Hopefully you can start to see how this whole ML stuff might work… you decompose complicated relationships into a series of linear functions, stacked on top of each other with a non-linear activation function like relu.

Increasing the nodes

So as you might have guessed we can get a better model by increasing the number of nodes / units in our first Dense layer

Here is an example in Tensorflow, trained using Mean Squared Error loss

import tensorflow as tf
from tensorflow import keras
from tensorflow.keras import layers
import numpy as np
import matplotlib
from matplotlib import pyplot as plt
m1 = keras.Sequential([
# need this to flatten the input [1,2,3] => [[1],[2],[3]]
layers.Flatten(),
layers.Dense(units = 4,
activation = 'relu'),
layers.Dense(1)
])
m1.compile(
loss=tf.keras.losses.MSE,
optimizer=tf.optimizers.Adam(learning_rate=0.01))
m1.fit(x, y, epochs=1000, batch_size=10, verbose=0)# plot the results
plt.plot(x , y)
plt.plot(x, m1(x))
Model output after training in orange

Lets look under the hood at the 4 lines generated by the first dense layer

# Get our 1st dense layer 
l = m1.layers[1]
# get x in the shape expected by the layer
x1 = x.reshape((-1, 1))
# apply the layer weights and bias
y1 = (np.dot(x1, l.kernel.numpy()) + l.bias.numpy())
# apply relu
y1[y1 < 0] = 0
# plot lines
plt.plot(x, y1)
Our 4 lines trained by our model

You can really see, how adding these together can start approximating y = x²

The machine learning bit

So now you understand how dense layers can be stacked to generate non-linear patterns, I’ll touch on how we figure out our weights and biases for these lines.

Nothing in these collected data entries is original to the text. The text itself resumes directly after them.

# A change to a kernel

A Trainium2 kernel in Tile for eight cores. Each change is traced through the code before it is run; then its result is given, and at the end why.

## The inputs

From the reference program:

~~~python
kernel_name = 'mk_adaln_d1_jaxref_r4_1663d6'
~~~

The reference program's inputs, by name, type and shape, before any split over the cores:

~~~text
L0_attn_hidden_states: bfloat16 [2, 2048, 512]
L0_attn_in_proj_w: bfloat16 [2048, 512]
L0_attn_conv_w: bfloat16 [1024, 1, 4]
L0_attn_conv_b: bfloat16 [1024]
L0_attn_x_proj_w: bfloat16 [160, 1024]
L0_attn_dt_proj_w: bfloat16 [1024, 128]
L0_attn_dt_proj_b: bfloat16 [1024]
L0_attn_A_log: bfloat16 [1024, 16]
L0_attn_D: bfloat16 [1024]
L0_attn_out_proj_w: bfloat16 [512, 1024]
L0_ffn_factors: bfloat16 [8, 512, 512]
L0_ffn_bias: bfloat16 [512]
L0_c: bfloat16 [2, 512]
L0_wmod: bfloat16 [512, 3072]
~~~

The basic idea is very similar to regression, in fact we are using the same loss function in this model. Mean Squared Error.

So the loss function here is defined by

loss = (y₀ - m(x₀))² + (y₁ - m(x₁))² + ... + (yₙ - m(xₙ))²where m is our modelm(x) = w₀m₀(x) + b₀ + .. + w₀m₃(x) + b₃and mᵢ is our 1st dense layer mᵢ(x) = wᵢx + bᵢ

Which essentially gives us some polynomial equation dependent on the 4 weights and biases of our first dense layer, and the 4 weights and biases of our second layer

without going into too much detail we can easily estimate the gradient at a particular point in our 8 dimensional space and start moving in the direction of the minimal point.

Obviously there is no guarantee that our 8 dimensional space as only 1 minimal point, there maybe local minima that we get stuck in.

So machine learning models, try to tread carefully by not moving too quickly to the identified minimal point (specified somewhat by the learning_rate, selection of the batch size and epochs)

In summary

Dense layers in machine learning are just a fancy name for a bunch of lines which together with an activation function can be stacked together to model complicated data relationships.

Here is the catch! Since it’s a bunch of lines, it’s going to perform really badly on new data.. and by new data I mean values of x which aren’t close to those we’ve already seen… we trained our model on x between -10, 10… if we fed x = 100 into the model it’s going to be terrible.. so key insight is… NORMALIZE YOUR DATA!

The machine learning bit is no different from regression, in the sense you are trying to find where the derivative of the loss function equals 0.

I hope this gives someone a bit of a deeper understanding of a piece of machine learning tool kit, since most other layers are built on similar principles.